Scoble: Yeah, those are farther away.

Bishop: Yeah.

Scoble: People ask me that all the time — when are we going to get contact lenses, or when are we going get brain jacking in. I mean, if you are blind you are already getting brain jacking in. It cost $150,000 to have surgery like that. And it comes with some downsides, because you are going to touch the optic nerve. And if they do that wrong well, it’ll screw stuff up, but if you’re already blind you are willing to take those risks because you are going to get sight maybe where you don’t have any sight today. And those techniques will lead down the path to figuring out how to jack in for far less money. But, that’s down.

Bishop: Down the road.

Scoble: It’s like 15, 20, 25 years. I can’t see that far. We all know it’s coming. But, you know — when? But the next decade is going to be about glasses. I don’t see how you’re going to do anything other than glasses in a mass market way anytime soon.

Soper: I’m think I’m still one of the skeptics. Let’s talk about Google Glass little bit, because we were talking about this last night. And you’ve tried the Google Glass. There is a famous picture of you in the shower with them.

Scoble: Yeah.

Soper: What was wrong about those, both from maybe hardware and software and why is it different now with all these other new specs?

Scoble: First of all, what’s coming on the market is completely different than Google Glass. Google Glass was just a little small screen up on the corner of your eye that would show you notifications, like you know, take a left turn on this corner. Or, hey your wife just wrote you on Facebook messenger. Real lightweight, not what we are talking about. What we are talking about mixed reality is you’re going to be having Aliens coming out from your walls. That all ready happens with my Hololens.

Bishop: That happens every night at my house.

Scoble: Well, you know.

Bishop: Or is that — that’s something else though.

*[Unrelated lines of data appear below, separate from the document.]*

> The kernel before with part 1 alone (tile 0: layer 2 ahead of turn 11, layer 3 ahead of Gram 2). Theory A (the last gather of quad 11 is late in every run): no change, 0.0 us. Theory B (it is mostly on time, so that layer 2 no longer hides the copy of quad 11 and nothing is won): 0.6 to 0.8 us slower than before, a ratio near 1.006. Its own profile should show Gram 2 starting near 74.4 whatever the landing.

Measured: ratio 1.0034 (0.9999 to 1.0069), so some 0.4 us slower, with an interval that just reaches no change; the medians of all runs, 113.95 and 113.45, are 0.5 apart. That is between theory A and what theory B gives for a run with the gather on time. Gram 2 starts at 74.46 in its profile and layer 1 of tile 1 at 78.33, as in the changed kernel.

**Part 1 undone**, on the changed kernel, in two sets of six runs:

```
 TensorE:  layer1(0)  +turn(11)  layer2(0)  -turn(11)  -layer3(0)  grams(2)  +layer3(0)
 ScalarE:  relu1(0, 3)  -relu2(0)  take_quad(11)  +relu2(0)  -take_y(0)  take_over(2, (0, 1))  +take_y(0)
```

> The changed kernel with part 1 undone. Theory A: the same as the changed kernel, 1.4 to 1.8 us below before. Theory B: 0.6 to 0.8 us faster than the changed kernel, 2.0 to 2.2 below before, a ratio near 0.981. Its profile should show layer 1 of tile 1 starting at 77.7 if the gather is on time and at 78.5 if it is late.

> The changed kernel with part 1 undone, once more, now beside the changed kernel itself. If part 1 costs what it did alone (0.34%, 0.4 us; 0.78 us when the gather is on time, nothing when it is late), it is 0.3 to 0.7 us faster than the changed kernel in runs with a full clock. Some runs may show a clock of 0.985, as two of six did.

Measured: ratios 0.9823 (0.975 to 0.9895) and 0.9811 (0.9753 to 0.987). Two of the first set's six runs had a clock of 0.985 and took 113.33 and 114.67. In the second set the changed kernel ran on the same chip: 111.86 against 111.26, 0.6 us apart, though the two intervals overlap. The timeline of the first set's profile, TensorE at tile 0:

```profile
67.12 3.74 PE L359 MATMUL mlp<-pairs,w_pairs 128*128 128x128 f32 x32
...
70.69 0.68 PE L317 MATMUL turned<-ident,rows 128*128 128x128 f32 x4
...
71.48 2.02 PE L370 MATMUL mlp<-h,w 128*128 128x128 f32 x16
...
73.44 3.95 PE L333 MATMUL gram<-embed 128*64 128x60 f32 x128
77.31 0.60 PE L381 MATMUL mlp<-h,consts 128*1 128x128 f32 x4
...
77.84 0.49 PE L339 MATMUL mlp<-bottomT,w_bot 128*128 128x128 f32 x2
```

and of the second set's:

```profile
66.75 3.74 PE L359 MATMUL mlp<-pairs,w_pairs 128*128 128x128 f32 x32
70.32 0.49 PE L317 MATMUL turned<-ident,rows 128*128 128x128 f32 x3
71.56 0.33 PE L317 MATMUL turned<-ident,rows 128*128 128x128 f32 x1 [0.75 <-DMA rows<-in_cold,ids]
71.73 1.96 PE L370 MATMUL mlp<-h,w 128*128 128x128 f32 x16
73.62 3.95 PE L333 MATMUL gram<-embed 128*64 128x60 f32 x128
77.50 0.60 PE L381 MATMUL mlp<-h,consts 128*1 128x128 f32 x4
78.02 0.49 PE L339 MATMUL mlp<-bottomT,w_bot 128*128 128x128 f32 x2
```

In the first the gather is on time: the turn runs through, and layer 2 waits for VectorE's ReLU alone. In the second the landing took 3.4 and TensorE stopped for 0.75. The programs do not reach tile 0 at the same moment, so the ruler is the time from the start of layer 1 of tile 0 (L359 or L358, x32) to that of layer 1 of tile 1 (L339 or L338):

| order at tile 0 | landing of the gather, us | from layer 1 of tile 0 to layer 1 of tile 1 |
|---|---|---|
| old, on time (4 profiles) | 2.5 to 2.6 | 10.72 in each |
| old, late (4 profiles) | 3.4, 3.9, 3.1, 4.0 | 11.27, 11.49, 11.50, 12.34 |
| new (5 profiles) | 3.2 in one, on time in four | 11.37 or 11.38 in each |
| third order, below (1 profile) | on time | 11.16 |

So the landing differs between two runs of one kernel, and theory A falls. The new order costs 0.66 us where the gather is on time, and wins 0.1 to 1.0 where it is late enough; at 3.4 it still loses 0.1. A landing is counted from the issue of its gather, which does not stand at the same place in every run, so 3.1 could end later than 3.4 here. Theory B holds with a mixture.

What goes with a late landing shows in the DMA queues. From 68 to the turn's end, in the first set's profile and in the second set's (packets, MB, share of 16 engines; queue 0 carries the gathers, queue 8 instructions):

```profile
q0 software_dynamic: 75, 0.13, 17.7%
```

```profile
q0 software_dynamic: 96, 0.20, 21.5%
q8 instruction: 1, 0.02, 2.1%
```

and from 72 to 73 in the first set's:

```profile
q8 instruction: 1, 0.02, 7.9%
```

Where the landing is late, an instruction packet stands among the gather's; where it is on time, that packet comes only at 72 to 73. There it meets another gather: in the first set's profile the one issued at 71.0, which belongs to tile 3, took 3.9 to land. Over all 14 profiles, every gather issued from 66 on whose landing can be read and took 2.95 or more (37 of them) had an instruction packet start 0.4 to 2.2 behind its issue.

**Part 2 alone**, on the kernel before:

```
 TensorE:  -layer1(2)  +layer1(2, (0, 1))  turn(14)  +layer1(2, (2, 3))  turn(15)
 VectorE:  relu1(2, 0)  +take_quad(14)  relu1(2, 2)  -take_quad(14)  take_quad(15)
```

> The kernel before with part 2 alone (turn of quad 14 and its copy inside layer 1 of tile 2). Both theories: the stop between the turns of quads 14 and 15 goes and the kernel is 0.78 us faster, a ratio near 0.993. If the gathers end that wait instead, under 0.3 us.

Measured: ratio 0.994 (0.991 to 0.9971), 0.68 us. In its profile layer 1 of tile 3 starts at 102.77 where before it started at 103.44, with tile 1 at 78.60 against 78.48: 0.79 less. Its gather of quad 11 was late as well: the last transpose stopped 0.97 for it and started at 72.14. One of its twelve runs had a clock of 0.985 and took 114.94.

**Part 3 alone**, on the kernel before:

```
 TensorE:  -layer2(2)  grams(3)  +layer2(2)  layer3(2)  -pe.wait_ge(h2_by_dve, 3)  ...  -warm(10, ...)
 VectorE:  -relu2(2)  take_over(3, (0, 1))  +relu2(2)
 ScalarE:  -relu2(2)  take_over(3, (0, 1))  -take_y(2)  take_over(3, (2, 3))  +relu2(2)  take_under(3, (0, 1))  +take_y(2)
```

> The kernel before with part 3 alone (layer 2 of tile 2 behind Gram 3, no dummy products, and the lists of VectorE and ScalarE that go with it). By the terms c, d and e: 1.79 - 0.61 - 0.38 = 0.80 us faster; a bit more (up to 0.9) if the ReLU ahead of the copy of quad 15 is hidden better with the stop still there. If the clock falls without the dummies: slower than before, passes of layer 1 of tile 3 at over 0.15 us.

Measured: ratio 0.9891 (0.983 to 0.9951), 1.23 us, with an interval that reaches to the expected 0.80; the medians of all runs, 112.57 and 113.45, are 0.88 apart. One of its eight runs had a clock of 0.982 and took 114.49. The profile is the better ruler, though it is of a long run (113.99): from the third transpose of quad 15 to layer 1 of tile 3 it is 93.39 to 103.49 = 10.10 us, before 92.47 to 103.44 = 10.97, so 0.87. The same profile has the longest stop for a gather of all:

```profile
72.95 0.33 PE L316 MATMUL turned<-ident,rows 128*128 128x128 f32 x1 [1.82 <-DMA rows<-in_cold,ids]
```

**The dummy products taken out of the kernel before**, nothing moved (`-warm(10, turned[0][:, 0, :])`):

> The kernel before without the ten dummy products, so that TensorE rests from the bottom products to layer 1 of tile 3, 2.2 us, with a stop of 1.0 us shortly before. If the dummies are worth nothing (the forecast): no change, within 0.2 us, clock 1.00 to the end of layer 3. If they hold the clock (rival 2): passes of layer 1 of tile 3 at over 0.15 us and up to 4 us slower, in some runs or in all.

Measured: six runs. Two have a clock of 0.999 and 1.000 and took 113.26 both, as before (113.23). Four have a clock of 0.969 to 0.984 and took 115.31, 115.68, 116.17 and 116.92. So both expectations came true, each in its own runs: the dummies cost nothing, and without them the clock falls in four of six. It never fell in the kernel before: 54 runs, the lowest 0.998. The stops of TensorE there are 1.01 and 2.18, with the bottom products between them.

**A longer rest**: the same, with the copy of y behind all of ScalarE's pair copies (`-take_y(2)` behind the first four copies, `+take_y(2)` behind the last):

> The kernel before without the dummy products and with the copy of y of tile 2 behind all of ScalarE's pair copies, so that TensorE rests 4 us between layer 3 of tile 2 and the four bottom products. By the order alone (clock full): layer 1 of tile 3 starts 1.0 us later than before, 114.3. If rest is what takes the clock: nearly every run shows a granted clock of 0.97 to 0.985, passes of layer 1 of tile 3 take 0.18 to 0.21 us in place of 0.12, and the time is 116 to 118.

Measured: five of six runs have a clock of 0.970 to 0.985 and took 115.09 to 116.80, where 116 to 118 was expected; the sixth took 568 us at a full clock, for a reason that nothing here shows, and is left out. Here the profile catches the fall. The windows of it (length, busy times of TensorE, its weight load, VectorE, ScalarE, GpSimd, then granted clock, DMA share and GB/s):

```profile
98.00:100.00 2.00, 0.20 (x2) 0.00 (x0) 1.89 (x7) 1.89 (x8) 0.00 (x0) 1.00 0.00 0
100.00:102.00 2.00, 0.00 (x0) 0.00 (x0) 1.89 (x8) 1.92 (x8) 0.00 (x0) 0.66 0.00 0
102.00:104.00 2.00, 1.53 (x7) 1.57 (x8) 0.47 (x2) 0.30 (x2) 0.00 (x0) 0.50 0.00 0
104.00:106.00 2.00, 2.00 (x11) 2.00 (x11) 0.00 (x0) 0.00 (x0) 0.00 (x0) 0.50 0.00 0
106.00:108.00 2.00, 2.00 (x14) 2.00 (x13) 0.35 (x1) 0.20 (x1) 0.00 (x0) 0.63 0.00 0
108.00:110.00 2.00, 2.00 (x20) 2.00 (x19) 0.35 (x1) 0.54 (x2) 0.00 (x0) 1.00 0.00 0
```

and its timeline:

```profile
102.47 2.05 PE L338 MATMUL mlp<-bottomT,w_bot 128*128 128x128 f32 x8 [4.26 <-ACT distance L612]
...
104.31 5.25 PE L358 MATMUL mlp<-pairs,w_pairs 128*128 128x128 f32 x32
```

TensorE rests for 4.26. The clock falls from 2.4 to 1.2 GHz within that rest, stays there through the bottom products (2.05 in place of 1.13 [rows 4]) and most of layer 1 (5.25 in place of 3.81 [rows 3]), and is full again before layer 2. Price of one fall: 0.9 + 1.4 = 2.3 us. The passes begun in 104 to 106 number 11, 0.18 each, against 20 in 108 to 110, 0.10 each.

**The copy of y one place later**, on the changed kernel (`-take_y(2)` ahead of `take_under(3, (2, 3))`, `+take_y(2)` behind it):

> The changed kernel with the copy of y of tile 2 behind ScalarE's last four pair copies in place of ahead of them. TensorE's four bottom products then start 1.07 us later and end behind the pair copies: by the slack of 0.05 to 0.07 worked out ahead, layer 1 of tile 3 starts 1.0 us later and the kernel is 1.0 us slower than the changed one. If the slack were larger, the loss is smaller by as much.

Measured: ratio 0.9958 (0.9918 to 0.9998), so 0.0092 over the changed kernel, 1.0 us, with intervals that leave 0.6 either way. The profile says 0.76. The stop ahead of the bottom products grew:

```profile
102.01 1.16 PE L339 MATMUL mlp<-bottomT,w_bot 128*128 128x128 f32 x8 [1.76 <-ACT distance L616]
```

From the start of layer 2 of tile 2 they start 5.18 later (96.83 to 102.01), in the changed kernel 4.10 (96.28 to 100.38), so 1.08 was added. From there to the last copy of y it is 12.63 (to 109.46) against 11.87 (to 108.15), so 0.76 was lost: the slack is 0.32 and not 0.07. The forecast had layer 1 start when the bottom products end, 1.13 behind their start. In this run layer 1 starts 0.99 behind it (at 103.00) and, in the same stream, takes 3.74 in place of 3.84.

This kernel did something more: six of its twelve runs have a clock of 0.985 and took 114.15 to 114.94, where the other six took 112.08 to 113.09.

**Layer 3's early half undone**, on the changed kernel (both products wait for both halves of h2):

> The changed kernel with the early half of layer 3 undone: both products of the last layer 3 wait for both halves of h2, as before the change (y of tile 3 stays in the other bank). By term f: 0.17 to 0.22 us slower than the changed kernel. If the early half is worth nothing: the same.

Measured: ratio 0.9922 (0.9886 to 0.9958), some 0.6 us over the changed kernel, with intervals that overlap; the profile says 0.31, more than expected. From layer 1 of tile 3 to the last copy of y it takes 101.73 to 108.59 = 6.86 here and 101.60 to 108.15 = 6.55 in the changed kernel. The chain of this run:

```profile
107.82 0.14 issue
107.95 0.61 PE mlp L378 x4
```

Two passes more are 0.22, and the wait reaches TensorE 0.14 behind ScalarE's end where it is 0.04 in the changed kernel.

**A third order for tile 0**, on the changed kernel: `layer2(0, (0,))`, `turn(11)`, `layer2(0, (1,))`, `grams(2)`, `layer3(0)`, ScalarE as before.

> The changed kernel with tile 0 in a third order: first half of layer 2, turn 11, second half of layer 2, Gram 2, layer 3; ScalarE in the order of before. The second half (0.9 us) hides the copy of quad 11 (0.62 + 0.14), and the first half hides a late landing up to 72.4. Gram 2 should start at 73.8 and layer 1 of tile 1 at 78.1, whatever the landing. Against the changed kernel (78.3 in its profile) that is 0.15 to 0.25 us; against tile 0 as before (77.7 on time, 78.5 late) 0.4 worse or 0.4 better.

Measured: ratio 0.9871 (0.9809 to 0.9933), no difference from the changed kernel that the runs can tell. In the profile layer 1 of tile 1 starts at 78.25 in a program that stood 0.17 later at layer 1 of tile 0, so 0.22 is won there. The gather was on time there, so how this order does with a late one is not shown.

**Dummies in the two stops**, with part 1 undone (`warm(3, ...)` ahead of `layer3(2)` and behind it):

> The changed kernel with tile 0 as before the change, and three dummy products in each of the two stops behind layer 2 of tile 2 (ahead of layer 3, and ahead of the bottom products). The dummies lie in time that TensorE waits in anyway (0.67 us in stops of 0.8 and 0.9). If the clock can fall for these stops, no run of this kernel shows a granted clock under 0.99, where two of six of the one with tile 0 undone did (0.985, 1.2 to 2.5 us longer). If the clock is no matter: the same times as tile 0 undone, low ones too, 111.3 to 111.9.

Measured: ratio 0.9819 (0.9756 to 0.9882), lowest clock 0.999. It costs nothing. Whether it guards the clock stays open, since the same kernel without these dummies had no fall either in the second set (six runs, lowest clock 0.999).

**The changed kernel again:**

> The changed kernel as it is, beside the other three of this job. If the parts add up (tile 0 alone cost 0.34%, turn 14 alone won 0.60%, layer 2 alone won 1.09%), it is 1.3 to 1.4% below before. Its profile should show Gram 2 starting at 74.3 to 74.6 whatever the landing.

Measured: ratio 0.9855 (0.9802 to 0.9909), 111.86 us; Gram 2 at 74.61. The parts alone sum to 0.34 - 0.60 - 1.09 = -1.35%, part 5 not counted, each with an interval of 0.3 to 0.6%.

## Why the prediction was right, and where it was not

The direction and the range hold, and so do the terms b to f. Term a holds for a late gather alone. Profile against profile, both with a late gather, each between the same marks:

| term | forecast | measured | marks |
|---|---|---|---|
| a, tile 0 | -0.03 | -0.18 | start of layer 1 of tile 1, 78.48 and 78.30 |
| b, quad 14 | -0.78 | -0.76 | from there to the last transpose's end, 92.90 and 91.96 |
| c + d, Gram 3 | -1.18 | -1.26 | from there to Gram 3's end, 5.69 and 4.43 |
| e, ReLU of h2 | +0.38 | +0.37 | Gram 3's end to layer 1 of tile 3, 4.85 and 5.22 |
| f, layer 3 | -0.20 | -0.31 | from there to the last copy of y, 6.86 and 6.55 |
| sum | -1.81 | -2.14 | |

Scoble: You know, it is legal in Seattle!

Scoble: These glasses that are coming put virtual stuff on top of the real world. The Google Glass didn’t do that, and that’s part of the problem with Google Glass. The night I got them home, my wife said ” oh, do these show me anything about the people I’m going to meet?’ Because that’s the expectation, that it’s going to overlay information about things, and people that you are looking at. And the glasses will do that, that are coming out, but not Google Glass. And then Google Glass just was early. The batter life only lasted 45 minutes. The camera on it was compressing in software, so it was blurry. It wasn’t as sharp as a GoPro for instance — blah, blah, blah.

Those problems are all going away at some level, or they are going to be avoided. I keep hearing rumors that the Apple glasses have no camera in them other than the 3D sensor, which is a form of a camera. But, we’ll see, you know. Because Apples trying to avoid the privacy problems with these, Right? So we’ll see there is going to be different philosophies. Snap is going to put two cameras in these things and give you 3D.

Bishop: What do you think about Snap, because I think a lot of folks, and of course for people who don’t know this is the parent of SnapChat. They have rebranded themselves as basically a camera company. Which seems a little dubious to me, but do you think — are they a legitimate player in this space? Because it seems like a novelty.

Scoble: The glasses are the best way to create media for snaps. So if you care about looking cool to 20 year olds, you are going to be getting this.

Bishop: Not really.

Scoble: Well you don’t care, but there’s a lot of people out there who do care. There’s a lot of brands who want to meet 20 year olds and talk them into using their toothpaste and stuff like that.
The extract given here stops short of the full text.